You'll see tons of buses (including double-deckers) on the roads, but unless you know precisely which one to flag down (they will not automatically stop), you're better off taking the less complicated MTR. Three separate companies (listed below) operate the bus lines within the Hong Kong territory. All of the companies accept the MTR Octopus card or exact change on board. Fares vary depending on the route, so you can sometimes spend as little as HK$2 (about $0.26) and other times more than HK$20 (about $2.58). You can catch most buses between 6 a.m. and midnight. Some buses, marked "N," operate nighttime routes.


While you're in Hong Kong, you should take a ferry ride. The Star Ferry is the most popular ferry company with tourists; however, there are numerous other companies that operate lines between the Kowloon Peninsula, Hong Kong Island and the outlying islands. The standard Star Ferry trip across Victoria Harbour costs between HK$2 and $3 (less than $0.45), depending on the day as well as the departure and arrival piers. Consult the Hong Kong Tourism Board's website for more information about the various ferries.

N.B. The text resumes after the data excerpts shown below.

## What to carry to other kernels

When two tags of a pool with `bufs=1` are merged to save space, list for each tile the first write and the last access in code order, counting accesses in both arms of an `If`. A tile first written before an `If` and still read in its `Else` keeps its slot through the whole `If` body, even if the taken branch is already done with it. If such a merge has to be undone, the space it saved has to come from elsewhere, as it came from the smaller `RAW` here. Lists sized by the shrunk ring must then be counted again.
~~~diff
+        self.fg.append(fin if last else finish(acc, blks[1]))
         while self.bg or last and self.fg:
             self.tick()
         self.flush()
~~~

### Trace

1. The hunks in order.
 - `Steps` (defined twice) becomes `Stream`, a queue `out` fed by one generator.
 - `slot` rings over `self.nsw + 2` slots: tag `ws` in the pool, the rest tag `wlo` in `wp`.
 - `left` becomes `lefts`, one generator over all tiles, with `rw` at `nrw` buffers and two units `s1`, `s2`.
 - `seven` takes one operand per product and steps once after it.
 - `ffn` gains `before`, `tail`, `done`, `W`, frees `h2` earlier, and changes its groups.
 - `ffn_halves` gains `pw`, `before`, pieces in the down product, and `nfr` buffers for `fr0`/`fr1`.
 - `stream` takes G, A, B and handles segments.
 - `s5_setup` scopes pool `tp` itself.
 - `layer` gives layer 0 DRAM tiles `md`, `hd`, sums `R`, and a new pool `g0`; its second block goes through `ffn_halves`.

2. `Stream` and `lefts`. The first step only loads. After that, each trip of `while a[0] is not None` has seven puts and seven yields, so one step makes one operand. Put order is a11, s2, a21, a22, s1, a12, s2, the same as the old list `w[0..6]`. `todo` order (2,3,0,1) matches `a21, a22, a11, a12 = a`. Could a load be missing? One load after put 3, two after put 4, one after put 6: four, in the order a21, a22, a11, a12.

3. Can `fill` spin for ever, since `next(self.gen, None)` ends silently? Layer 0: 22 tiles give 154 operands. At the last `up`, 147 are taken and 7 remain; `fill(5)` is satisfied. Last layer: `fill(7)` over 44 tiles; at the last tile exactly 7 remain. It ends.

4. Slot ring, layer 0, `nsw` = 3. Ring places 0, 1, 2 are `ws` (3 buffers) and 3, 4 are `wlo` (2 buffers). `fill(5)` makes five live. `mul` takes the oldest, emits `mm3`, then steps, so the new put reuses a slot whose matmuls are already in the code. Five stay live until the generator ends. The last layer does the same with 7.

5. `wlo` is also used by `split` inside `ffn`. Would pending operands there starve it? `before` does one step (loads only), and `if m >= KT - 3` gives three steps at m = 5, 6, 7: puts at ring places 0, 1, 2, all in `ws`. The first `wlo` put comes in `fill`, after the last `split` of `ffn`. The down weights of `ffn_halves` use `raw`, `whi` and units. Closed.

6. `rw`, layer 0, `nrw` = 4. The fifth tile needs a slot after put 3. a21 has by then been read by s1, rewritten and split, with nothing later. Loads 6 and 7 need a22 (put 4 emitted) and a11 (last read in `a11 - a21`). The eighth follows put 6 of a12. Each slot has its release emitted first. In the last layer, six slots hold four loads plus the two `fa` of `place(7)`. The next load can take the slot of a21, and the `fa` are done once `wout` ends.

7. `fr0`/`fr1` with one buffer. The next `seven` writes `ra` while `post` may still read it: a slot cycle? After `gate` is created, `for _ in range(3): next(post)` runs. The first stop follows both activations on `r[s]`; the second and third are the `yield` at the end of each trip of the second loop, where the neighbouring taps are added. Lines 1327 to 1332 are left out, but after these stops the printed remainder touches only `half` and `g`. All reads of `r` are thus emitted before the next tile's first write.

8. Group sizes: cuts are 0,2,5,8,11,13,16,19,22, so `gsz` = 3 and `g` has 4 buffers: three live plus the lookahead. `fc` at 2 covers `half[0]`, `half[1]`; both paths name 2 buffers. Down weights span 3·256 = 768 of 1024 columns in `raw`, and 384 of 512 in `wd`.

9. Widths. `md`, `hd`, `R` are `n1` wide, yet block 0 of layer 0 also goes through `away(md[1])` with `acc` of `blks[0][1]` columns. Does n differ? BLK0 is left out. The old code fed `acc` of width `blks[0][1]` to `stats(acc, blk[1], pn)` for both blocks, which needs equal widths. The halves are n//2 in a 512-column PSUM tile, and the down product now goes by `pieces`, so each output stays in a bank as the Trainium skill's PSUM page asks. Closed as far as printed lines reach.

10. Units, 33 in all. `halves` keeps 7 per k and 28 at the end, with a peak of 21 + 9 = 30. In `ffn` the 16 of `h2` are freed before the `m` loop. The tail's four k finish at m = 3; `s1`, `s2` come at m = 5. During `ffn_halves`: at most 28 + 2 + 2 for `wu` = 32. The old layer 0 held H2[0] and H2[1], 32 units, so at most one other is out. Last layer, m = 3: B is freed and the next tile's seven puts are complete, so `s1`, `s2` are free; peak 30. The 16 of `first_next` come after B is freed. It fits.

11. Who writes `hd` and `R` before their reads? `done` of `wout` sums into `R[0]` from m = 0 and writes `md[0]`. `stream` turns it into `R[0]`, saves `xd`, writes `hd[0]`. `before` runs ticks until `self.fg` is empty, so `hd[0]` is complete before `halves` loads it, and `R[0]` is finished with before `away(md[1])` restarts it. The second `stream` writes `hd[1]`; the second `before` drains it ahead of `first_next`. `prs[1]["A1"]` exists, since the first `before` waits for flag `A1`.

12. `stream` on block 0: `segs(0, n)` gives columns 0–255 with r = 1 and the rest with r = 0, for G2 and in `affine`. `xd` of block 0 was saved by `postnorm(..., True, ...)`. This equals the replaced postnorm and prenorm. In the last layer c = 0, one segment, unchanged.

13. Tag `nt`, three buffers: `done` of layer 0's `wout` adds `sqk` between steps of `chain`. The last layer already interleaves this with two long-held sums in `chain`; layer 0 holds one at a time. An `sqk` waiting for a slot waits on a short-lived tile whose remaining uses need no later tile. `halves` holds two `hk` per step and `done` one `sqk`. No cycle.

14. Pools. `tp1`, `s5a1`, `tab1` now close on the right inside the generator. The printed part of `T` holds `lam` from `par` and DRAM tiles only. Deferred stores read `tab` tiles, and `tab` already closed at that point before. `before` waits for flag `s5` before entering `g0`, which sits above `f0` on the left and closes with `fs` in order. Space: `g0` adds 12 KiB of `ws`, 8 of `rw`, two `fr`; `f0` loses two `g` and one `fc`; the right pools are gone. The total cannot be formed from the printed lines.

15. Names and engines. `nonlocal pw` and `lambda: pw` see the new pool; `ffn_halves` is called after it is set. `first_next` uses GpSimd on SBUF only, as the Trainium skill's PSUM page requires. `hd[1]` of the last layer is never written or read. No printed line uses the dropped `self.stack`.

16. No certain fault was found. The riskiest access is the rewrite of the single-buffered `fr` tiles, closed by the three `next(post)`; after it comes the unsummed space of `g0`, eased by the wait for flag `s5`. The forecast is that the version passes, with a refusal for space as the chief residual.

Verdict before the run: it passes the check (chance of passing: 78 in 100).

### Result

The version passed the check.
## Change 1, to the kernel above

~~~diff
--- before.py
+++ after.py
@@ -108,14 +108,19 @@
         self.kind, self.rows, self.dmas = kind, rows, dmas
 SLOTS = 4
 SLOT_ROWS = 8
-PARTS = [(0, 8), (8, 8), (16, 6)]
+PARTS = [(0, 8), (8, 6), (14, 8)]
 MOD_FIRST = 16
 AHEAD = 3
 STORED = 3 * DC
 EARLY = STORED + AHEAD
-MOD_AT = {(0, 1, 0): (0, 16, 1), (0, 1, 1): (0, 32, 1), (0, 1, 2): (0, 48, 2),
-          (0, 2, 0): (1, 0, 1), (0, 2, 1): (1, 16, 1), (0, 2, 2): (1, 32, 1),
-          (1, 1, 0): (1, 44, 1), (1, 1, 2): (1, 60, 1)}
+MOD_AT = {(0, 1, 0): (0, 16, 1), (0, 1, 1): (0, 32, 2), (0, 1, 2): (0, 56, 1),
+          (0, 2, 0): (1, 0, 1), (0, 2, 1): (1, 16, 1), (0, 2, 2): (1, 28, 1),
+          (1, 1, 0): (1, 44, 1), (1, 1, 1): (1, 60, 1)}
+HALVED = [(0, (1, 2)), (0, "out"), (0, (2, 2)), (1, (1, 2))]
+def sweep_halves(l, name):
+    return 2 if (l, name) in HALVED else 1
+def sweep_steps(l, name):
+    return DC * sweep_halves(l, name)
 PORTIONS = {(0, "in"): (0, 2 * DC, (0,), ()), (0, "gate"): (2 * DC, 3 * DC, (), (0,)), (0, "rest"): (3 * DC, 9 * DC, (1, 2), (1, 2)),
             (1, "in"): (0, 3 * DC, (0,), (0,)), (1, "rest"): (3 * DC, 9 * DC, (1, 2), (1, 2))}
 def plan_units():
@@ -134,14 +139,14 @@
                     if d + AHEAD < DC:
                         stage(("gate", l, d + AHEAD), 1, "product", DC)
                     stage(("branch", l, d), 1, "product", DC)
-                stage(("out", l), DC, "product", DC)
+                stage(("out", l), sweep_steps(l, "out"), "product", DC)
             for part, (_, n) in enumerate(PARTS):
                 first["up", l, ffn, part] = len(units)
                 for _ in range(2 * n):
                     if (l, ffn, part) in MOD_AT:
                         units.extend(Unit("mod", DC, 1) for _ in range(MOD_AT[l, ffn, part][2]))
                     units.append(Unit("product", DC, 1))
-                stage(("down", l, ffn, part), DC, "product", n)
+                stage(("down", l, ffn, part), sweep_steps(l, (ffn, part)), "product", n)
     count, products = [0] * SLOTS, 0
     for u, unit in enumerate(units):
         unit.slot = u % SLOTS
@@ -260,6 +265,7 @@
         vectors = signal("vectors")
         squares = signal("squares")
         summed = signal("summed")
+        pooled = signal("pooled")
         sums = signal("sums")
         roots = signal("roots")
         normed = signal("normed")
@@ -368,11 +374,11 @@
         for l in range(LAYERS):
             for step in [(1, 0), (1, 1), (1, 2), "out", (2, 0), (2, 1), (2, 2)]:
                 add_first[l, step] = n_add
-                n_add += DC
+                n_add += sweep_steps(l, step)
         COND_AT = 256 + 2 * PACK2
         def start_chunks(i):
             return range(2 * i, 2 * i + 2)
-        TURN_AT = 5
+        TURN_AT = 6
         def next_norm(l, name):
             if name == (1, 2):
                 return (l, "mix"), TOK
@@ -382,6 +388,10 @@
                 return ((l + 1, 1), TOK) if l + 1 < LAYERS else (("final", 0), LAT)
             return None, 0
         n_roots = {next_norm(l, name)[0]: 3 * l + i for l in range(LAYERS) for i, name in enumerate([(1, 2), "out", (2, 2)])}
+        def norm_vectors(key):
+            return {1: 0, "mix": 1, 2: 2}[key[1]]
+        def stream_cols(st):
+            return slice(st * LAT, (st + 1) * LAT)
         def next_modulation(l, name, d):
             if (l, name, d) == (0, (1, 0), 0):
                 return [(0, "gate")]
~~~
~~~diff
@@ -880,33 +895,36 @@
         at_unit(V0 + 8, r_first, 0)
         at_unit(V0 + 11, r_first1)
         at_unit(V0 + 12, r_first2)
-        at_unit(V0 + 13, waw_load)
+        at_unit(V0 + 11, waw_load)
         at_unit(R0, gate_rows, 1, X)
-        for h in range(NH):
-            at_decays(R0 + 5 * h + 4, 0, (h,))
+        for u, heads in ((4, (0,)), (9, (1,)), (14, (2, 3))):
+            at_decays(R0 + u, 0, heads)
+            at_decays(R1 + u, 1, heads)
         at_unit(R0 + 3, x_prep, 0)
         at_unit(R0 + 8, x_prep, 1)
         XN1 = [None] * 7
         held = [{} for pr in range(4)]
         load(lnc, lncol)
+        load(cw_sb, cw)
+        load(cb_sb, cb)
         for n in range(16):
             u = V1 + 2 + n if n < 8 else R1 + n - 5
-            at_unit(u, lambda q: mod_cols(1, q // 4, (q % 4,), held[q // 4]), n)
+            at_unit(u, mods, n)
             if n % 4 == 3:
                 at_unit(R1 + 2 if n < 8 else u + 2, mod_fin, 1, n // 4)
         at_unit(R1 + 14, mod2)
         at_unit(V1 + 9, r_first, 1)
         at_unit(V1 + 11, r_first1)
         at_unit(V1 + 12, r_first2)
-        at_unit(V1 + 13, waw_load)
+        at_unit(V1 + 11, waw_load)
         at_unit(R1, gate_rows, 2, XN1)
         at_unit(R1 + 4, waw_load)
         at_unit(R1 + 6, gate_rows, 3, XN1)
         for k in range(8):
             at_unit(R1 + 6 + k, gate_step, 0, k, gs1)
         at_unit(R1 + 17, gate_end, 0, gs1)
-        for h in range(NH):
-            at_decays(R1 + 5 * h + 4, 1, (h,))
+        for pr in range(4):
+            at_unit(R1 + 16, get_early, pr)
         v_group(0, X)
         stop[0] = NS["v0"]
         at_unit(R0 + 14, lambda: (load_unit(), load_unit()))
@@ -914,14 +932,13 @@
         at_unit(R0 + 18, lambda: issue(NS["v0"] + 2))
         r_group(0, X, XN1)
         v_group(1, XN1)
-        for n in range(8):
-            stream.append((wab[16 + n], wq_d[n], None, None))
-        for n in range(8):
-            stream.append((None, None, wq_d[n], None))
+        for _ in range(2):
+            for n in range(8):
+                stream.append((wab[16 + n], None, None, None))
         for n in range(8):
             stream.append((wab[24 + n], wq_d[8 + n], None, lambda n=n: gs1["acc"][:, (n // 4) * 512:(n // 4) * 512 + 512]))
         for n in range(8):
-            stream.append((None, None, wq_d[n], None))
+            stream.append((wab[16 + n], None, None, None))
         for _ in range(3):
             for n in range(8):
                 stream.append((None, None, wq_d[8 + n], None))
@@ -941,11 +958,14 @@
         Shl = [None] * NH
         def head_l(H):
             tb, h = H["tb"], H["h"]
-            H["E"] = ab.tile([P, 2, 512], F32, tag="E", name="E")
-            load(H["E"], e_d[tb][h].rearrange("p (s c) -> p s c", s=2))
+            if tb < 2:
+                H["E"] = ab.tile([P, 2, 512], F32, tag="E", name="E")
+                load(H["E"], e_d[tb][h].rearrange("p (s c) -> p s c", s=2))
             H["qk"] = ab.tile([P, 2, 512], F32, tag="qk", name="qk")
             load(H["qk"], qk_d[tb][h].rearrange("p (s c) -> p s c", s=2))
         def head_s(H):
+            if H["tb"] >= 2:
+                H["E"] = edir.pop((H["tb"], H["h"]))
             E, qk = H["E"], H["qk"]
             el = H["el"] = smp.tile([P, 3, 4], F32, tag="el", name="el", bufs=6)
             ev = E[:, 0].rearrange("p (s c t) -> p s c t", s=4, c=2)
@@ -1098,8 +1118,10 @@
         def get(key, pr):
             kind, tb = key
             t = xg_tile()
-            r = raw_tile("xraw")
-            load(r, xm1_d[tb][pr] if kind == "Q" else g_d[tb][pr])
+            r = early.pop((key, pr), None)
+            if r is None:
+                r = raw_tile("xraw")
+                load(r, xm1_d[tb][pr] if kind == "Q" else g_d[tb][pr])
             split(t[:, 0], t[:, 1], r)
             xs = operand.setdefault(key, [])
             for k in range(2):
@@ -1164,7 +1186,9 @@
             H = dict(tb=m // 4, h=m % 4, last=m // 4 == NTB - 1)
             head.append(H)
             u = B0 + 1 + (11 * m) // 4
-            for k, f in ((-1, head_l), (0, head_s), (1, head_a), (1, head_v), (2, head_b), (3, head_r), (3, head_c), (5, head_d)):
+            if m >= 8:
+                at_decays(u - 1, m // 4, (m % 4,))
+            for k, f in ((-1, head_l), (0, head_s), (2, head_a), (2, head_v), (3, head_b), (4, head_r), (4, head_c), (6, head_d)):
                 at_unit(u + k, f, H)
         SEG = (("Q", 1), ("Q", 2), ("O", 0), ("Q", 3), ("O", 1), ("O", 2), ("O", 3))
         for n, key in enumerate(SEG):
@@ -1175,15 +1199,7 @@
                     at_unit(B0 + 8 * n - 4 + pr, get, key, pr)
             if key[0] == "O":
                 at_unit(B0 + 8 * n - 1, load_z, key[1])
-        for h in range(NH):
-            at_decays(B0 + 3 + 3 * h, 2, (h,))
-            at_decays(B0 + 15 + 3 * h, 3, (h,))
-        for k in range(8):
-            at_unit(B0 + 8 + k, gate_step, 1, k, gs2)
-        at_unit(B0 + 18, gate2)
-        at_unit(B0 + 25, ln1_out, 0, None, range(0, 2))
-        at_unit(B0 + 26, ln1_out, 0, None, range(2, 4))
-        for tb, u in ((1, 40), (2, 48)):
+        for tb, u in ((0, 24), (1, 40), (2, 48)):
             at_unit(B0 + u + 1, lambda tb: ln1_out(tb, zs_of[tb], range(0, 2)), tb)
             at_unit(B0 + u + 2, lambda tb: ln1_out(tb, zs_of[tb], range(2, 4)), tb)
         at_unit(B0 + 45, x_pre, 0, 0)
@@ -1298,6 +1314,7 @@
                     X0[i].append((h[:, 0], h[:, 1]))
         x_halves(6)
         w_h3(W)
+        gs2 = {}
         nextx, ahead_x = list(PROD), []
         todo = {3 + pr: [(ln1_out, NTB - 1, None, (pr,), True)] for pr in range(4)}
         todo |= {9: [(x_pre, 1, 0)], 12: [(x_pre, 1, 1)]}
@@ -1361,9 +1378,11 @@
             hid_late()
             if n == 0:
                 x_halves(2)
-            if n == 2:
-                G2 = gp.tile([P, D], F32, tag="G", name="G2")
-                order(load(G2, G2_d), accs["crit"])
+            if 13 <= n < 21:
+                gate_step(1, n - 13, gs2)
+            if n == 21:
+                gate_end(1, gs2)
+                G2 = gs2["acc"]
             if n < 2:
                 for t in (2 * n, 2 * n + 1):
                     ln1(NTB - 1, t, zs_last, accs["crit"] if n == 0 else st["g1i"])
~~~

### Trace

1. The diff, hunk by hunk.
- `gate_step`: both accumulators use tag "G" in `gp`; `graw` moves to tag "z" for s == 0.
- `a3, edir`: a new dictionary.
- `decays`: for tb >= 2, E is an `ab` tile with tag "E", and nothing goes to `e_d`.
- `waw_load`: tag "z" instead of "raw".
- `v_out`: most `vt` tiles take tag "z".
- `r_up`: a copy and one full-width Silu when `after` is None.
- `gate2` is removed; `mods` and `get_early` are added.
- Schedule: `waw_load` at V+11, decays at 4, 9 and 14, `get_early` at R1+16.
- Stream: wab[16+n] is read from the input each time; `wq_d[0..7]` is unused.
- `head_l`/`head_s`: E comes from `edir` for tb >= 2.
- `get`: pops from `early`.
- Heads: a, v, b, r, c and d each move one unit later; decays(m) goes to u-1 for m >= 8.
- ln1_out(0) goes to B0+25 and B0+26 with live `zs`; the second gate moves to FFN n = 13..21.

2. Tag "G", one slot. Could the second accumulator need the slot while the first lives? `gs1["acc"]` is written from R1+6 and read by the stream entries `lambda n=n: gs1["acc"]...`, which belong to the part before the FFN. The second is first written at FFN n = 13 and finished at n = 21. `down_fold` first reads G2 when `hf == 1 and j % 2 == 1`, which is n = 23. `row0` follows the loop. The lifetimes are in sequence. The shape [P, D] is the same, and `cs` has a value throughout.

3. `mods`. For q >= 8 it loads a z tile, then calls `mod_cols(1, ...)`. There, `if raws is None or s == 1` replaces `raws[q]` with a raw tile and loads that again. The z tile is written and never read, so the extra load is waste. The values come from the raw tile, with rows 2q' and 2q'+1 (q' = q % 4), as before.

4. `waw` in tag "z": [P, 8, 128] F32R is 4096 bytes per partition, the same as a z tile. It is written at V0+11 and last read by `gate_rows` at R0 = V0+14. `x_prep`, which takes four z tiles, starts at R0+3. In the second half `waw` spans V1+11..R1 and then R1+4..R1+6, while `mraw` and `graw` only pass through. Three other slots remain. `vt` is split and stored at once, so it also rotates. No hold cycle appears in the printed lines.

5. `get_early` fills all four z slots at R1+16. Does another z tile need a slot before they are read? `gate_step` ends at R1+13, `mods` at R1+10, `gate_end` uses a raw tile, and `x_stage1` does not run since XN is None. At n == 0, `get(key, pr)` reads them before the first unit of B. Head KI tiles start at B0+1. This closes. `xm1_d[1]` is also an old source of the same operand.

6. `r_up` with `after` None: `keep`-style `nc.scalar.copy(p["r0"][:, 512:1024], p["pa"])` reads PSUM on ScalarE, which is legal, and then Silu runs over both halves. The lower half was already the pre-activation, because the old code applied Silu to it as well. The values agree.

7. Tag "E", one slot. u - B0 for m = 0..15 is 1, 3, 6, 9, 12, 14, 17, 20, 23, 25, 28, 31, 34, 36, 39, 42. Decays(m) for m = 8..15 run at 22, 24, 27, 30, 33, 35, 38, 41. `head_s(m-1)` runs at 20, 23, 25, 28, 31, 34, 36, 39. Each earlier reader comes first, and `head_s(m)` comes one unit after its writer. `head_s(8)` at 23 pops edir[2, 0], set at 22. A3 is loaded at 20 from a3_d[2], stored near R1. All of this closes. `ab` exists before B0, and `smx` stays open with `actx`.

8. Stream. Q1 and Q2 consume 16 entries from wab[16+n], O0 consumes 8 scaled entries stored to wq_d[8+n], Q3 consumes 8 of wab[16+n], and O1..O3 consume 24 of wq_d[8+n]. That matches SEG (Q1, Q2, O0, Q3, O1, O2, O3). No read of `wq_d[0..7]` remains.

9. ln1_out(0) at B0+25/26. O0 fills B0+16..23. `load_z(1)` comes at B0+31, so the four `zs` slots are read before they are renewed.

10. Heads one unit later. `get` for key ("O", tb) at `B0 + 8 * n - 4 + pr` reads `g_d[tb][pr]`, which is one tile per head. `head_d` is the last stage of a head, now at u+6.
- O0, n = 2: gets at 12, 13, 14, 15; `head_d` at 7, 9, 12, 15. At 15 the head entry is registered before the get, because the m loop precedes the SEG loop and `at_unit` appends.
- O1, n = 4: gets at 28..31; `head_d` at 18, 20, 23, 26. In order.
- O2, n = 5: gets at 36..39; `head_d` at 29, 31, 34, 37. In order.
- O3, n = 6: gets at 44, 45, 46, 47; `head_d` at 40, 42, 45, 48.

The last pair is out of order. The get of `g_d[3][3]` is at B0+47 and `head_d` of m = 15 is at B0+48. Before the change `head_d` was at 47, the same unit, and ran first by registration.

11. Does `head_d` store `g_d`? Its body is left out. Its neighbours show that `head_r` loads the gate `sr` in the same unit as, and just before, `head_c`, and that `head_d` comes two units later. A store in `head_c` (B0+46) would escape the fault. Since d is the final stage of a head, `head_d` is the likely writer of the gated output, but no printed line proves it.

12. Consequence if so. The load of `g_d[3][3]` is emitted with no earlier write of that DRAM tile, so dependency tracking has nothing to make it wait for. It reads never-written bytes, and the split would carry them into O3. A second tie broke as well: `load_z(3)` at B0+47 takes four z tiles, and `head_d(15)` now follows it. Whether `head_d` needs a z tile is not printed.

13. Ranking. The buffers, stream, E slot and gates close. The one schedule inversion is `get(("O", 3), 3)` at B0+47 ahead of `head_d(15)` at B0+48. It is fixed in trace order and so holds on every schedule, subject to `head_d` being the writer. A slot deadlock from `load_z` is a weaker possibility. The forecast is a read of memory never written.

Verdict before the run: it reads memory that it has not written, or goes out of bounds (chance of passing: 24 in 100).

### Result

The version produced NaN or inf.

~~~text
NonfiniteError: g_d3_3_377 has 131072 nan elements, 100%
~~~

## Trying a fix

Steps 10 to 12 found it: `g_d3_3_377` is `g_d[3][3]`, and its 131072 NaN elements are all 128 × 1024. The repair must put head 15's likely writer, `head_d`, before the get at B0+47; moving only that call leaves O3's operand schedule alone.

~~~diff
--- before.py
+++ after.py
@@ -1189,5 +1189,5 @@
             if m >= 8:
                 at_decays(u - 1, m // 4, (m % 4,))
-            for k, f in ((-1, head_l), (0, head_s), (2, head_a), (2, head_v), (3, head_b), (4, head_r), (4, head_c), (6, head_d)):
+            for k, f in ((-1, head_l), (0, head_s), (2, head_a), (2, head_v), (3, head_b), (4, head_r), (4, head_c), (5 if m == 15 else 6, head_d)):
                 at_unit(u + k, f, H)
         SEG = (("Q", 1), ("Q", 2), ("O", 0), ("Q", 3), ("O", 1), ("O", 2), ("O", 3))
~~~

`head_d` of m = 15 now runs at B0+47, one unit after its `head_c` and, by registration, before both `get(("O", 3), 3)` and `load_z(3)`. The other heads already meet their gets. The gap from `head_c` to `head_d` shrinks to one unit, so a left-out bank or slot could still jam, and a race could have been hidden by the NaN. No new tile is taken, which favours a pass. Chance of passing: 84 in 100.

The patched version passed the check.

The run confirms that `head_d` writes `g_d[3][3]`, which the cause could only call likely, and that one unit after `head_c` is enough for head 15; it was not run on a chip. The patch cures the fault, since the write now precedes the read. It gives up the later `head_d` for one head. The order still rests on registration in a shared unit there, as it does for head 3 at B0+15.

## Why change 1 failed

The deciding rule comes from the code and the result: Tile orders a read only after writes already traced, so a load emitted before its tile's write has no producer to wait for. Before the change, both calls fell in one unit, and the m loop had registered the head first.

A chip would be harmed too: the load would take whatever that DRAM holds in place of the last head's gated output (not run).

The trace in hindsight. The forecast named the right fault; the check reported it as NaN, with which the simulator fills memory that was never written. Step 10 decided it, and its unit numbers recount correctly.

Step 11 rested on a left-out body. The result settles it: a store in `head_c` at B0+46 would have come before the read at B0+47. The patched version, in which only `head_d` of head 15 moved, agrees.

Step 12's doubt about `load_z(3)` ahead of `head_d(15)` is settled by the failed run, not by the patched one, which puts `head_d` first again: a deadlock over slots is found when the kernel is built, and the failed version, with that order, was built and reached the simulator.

It may not be the fastest means of getting around, but Hong Kong Island's trams take you along scenic routes. Like San Francisco's cable cars, these double-decker streetcars offer an enjoyable sightseeing experience; just don't rely on them for traveling long distances. There is a flat fare of HK$2.30 (about $0.30), and you must either have exact change or use your MTR Octopus card. Also, remember to board at the rear of the tram.

On FootWhile you should definitely get lost in Hong Kong's streets and stumble upon street markets, you should not rely solely on your feet to get around. The hilly terrain will wear out your legs quickly, and the water divisions make walking impossible. If you do plan to explore on foot, grab an up-to-date street map from a Hong Kong Tourism Board visitor center.

There are two types of minibuses. Green minibuses cost a fixed amount and run along pre-determined routes. Red minibuses operate on routes as well but passengers can get off at any time. Fares on red minibuses are not fixed, so you'll have to determine the price with the driver. Travelers familiar with Hong Kong's layout who know a fair bit of Cantonese are best served on minibuses. If you do not meet either of those two criteria, consider another transportation option.